* Exercise objective *
Check every line of the data below for the word "fused". Copy the ones that have it.
━━━━━━━━━━━━━━━━
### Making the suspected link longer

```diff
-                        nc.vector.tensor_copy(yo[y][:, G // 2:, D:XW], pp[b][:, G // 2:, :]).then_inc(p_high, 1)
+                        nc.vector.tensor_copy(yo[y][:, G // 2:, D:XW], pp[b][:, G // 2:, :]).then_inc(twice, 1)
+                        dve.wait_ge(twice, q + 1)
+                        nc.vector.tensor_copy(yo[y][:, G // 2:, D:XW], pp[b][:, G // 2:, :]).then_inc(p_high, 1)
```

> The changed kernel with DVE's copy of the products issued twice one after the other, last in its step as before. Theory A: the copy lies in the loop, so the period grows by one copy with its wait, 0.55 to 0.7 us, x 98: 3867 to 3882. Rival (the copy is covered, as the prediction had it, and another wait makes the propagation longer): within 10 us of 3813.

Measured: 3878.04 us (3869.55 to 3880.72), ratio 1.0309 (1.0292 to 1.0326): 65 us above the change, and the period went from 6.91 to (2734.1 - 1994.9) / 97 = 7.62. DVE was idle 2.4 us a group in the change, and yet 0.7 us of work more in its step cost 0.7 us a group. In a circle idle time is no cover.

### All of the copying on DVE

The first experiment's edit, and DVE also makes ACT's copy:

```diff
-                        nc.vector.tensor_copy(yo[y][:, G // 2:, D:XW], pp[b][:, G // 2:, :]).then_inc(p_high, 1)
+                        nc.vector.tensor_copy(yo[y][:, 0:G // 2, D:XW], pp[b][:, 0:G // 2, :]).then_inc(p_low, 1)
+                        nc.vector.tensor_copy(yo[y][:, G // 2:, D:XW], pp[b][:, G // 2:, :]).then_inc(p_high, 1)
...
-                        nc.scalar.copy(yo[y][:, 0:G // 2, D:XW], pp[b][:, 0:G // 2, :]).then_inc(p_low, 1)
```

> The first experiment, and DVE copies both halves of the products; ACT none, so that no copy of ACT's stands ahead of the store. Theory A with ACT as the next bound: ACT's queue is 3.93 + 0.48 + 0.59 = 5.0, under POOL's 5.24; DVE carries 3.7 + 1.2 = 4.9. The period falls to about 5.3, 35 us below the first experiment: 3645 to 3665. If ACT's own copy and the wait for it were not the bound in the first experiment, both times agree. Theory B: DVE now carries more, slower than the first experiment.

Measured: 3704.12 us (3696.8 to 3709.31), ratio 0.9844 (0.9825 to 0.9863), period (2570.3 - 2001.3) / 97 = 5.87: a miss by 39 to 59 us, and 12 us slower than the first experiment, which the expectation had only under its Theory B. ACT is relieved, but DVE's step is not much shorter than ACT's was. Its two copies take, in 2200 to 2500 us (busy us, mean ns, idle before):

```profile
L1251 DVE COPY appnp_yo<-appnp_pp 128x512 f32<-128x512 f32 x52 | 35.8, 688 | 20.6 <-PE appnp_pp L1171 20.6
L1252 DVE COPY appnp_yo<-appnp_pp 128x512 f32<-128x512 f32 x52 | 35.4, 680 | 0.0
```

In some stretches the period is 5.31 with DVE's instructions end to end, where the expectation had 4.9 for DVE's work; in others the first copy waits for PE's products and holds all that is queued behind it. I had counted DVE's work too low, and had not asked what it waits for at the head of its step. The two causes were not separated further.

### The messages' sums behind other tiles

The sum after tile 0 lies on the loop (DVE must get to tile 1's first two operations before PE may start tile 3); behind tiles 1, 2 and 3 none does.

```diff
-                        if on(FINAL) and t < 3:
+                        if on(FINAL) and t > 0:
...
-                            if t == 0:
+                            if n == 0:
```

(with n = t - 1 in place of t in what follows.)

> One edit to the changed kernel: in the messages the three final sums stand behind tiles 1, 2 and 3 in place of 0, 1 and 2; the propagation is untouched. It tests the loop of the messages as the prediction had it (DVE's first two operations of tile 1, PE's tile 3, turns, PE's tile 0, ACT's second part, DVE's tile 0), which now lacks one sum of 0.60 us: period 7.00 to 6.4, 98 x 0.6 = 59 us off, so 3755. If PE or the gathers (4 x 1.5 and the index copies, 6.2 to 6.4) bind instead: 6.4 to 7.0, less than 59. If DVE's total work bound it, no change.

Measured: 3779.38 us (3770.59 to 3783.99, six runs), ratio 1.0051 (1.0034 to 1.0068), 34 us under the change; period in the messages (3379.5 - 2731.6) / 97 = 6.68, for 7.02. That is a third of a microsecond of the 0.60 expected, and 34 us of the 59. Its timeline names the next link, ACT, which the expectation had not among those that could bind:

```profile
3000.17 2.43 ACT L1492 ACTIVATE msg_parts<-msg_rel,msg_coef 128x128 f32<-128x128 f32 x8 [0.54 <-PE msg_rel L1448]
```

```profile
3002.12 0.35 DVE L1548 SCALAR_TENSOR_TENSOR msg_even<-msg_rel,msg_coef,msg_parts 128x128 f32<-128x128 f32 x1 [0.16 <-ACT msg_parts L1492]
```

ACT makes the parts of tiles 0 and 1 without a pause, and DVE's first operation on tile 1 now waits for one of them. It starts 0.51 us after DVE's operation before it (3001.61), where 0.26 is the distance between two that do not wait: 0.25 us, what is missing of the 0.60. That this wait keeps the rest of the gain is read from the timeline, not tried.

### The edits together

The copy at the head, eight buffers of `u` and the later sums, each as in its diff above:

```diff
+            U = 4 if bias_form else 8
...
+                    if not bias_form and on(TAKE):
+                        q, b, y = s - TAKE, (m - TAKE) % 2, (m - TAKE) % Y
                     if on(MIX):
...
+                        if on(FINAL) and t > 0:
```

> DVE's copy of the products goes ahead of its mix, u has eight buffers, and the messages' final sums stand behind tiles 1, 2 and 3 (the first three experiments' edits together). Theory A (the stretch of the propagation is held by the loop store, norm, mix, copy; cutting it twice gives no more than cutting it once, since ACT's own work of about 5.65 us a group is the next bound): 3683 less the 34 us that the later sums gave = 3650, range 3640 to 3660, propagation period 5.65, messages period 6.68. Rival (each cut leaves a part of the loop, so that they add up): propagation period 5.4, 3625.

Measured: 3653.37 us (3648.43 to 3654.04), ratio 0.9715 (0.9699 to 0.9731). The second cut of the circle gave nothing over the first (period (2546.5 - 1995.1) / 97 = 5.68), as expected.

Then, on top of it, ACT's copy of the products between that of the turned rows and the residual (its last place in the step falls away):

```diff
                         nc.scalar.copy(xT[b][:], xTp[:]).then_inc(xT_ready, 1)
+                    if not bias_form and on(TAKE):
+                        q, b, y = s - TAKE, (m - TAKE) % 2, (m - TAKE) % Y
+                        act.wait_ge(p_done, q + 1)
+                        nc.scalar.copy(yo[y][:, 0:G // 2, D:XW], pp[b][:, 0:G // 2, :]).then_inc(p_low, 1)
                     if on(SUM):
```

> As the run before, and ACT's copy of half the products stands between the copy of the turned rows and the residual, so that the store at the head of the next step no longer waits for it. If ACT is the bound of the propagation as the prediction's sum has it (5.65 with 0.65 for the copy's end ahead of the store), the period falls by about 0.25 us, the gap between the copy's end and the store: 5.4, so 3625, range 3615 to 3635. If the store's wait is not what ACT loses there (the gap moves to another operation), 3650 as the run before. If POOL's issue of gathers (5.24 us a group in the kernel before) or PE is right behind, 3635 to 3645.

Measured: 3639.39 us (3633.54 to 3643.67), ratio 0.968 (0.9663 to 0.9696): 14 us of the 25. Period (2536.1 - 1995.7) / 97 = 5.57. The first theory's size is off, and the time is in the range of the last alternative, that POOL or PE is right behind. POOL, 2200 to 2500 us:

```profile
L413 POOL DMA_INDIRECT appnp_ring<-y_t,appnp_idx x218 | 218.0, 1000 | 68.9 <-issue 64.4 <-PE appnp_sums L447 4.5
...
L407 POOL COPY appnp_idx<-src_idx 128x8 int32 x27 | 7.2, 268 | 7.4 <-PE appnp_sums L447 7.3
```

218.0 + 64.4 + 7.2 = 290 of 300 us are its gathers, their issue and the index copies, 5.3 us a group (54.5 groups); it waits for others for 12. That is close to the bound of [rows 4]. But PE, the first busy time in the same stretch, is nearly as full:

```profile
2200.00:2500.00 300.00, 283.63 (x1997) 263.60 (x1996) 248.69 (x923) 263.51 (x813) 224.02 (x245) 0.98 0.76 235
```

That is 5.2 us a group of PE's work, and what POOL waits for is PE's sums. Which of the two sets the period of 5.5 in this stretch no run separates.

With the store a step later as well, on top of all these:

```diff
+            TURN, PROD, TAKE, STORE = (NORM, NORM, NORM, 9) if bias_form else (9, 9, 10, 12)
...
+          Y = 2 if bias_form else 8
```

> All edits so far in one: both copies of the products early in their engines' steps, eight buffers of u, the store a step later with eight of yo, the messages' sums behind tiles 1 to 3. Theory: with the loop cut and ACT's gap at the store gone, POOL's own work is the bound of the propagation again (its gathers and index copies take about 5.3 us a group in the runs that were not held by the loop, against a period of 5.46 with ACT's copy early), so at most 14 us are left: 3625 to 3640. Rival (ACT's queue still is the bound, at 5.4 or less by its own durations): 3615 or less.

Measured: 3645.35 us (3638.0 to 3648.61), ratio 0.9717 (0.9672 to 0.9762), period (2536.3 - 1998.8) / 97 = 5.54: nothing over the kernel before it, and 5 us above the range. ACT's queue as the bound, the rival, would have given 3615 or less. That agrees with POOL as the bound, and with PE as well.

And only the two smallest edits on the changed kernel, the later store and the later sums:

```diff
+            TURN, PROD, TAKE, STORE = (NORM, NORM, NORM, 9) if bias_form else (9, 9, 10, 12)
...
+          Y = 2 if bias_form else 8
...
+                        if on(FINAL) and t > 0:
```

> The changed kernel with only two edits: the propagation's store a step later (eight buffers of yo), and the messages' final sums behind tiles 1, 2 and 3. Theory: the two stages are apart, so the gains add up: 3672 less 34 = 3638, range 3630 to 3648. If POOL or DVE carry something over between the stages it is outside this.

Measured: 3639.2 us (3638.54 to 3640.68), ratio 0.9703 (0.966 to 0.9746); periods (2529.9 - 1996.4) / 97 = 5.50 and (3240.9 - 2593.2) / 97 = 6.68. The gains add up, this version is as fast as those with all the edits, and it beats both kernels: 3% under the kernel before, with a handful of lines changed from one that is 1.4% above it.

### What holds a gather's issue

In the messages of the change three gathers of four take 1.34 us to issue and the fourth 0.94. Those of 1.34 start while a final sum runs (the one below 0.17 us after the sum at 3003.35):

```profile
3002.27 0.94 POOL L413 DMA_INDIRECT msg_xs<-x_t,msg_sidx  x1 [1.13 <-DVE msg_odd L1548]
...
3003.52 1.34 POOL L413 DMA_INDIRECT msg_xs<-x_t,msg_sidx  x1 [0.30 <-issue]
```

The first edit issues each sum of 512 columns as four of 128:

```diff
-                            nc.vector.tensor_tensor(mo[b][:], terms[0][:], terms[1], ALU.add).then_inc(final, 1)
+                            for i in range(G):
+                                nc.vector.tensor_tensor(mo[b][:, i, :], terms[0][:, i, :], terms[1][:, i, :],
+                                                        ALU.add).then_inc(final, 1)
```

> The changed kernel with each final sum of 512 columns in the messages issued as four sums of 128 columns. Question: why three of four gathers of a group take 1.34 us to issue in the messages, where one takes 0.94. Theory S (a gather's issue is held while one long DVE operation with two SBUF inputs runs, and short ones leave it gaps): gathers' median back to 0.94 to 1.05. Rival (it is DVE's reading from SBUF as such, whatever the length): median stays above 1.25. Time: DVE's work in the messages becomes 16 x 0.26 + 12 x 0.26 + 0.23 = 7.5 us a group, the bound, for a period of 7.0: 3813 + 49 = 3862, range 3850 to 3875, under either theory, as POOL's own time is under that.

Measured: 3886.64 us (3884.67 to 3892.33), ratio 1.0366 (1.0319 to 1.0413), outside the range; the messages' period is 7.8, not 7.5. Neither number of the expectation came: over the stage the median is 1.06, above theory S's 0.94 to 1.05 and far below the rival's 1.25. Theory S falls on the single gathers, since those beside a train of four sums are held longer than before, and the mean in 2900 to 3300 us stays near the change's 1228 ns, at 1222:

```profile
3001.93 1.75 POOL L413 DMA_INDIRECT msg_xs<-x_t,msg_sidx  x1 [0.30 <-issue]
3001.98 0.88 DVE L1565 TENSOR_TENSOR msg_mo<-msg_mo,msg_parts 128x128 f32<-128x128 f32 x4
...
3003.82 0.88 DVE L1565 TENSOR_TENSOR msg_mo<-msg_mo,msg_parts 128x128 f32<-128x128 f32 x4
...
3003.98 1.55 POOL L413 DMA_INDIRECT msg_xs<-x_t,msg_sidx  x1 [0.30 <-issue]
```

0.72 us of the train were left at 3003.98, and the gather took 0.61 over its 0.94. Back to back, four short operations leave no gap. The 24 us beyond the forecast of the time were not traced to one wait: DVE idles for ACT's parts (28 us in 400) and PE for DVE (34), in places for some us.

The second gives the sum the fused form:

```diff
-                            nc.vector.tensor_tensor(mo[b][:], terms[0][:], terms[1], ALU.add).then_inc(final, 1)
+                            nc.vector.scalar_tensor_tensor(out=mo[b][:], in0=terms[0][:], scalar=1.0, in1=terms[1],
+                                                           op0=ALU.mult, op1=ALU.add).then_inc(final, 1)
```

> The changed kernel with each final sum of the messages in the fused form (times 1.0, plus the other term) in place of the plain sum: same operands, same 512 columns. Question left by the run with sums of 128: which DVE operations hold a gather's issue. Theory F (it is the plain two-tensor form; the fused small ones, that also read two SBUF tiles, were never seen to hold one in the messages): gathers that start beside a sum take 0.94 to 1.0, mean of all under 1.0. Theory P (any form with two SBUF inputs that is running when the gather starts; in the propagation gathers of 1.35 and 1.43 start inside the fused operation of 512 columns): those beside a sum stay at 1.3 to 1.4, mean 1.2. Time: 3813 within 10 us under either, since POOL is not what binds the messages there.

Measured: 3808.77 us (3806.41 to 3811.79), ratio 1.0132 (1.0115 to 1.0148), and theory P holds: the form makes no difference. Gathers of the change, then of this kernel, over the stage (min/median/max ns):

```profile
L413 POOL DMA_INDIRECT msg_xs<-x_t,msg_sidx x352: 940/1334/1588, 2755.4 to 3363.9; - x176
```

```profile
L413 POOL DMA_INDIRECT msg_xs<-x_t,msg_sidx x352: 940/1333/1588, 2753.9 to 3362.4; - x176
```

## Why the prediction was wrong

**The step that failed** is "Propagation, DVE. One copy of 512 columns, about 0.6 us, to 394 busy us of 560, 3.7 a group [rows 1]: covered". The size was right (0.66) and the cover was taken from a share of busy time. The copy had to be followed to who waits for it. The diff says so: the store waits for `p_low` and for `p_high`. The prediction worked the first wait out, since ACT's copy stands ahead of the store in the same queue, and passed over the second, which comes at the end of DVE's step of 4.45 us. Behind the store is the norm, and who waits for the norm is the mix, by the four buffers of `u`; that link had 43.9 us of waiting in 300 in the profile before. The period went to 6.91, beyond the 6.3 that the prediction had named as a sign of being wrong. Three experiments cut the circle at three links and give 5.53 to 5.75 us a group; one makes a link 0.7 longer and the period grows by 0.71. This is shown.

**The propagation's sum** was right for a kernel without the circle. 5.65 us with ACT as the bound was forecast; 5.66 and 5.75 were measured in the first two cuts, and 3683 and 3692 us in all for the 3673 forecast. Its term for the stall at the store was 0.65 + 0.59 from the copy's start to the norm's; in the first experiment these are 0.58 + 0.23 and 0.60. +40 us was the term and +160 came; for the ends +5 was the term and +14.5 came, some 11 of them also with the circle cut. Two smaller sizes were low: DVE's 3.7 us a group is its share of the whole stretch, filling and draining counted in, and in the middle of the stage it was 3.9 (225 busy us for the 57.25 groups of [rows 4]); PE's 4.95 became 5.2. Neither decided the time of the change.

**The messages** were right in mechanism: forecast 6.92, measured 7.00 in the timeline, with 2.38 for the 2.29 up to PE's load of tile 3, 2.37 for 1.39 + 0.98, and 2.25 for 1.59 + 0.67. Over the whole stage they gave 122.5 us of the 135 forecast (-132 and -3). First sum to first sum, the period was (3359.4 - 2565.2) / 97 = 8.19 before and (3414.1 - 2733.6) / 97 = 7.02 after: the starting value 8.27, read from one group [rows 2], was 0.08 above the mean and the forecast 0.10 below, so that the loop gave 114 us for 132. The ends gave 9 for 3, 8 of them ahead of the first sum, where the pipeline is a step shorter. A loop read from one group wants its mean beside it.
━━━━━━━━━━━━━━━━
* Expected answer *
The second gives the sum the fused form:
> The changed kernel with each final sum of the messages in the fused form (times 1.0, plus the other term) in place of the plain sum: same operands, same 512 columns. Question left by the run with sums of 128: which DVE operations hold a gather's issue. Theory F (it is the plain two-tensor form; the fused small ones, that also read two SBUF tiles, were never seen to hold one in the messages): gathers that start beside a sum take 0.94 to 1.0, mean of all under 1.0. Theory P (any form with two SBUF inputs that is running when the gather starts; in the propagation gathers of 1.35 and 1.43 start inside the fused operation of 512 columns): those beside a sum stay at 1.3 to 1.4, mean 1.2. Time: 3813 within 10 us under either, since POOL is not what binds the messages there.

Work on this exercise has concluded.